(144) B Cells Break the Structure Rule: Recognition of Intrinsically Disordered Epitopes in the SARS-CoV-2 Spike Model

Introduction/Rationale: Antibody recognition has long been defined by order—a stable, well-folded epitope that fits its antibody like a key in a lock. Yet many viral proteins contain intrinsically disordered regions (IDRs): dynamic, shape-shifting segments that defy this rule. Whether antibodies can recognize such flexible regions—and by what mechanism—remains largely untested. The SARS-CoV-2 Spike furin-cleavage loop (PRRAR↓S) is one such IDR, essential for viral activation yet conformationally fluid. We asked whether murine B cells can mount specific antibody responses to structural disorder itself.

Methods: A panel of eight peptide probes was designed—five structured Spike epitopes and three disordered furin-loop peptides preserving the PRRAR motif. Using the 10x Genomics BEAM-Ab platform, we profiled splenic B cells from mice immunized with full-length Omicron BA.1 Spike and recovered over one hundred paired heavy- and light-chain sequences binding the barcoded probes. Antibody–peptide interactions were modeled with IgFold, docked using ClusPro, and evaluated by ΔG analyses; molecular dynamics assessed complex stability.

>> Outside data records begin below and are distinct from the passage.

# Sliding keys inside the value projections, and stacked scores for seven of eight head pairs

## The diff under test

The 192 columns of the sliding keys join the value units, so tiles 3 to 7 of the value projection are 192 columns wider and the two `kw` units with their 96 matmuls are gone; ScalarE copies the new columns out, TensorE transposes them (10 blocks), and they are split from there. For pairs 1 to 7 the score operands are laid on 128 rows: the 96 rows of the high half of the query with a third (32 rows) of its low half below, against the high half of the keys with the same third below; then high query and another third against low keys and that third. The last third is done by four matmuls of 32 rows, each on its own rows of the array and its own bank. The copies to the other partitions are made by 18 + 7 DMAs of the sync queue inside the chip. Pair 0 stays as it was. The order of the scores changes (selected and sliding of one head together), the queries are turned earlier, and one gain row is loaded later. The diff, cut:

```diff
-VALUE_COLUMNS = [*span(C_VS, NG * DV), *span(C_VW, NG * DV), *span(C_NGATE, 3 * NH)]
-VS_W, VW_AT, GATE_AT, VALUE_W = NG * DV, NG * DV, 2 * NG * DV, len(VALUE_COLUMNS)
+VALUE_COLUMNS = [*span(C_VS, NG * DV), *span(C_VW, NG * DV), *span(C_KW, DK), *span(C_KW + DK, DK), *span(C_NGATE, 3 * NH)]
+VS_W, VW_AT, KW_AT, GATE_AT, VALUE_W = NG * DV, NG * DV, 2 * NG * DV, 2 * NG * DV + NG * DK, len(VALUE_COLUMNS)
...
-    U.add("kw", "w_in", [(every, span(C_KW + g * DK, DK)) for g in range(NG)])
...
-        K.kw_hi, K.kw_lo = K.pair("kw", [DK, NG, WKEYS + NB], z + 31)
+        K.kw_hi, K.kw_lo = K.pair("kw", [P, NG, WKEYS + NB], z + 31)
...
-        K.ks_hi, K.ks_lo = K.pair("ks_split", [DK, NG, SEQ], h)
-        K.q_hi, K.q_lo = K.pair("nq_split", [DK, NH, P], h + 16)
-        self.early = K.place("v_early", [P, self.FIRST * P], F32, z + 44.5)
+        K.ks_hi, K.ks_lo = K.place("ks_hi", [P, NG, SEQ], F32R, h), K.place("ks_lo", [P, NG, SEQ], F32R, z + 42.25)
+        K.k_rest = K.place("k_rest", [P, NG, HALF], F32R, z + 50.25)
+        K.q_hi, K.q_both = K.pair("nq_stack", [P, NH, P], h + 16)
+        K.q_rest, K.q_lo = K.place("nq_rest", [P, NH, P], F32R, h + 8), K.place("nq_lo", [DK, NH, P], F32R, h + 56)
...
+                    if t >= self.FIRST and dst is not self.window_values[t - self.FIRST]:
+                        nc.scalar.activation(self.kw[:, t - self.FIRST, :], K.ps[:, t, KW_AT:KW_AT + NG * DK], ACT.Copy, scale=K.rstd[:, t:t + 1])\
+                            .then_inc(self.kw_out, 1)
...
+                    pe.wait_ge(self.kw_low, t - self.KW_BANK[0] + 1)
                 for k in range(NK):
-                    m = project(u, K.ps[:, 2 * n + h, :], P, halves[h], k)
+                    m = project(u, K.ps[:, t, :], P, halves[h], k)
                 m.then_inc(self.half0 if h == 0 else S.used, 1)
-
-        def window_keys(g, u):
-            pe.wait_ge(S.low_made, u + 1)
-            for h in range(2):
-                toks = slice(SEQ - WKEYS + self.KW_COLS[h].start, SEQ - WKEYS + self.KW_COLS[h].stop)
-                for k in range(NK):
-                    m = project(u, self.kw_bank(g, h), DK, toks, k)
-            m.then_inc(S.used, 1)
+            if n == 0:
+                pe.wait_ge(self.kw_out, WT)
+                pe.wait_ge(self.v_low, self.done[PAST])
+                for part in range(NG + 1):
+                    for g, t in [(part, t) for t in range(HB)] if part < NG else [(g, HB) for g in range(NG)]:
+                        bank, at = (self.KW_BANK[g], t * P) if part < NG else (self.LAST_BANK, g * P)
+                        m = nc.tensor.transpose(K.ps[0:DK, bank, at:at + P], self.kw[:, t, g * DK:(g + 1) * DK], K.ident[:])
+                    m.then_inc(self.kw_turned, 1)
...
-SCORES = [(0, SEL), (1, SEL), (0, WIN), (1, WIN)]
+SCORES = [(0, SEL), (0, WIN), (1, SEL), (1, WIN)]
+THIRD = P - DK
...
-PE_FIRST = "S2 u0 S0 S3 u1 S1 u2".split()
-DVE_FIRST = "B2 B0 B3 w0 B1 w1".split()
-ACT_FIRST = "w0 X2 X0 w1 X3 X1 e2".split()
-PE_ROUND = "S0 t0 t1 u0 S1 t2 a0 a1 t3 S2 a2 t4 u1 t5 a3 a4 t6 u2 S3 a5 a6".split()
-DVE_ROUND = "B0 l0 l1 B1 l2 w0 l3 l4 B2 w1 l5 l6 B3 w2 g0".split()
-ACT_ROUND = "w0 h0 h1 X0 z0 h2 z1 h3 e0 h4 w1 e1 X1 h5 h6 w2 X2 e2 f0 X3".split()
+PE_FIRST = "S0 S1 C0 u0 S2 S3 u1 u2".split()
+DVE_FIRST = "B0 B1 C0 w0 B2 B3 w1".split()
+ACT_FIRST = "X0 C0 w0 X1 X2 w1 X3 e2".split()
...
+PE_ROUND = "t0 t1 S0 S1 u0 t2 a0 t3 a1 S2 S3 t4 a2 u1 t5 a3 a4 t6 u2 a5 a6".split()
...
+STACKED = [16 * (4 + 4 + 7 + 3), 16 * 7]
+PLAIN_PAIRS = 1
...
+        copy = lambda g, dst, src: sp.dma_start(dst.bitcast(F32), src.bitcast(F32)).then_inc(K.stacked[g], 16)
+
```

Results: BEAM-Ab identified productive clonotypes recognizing both structured and disordered Spike epitopes at comparable frequencies (~46% vs 54%). Several antibodies bound directly to the PRRAR motif—a region previously considered too mobile for precise recognition. Docking and ΔG analyses supported formation of energetically favorable antibody–peptide complexes localized to the furin-loop region, with predicted affinities comparable to structured epitopes. Structural modeling further indicated that antibody engagement can stabilize the disordered loop through induced ordering upon binding to paratopes of matched flexibility

Conclusion: These findings show that B cells can generate specific antibodies against intrinsically disordered viral epitopes, redefining the structural limits of immune recognition and highlighting flexibility as an antigenic feature exploitable for antibody and vaccine design.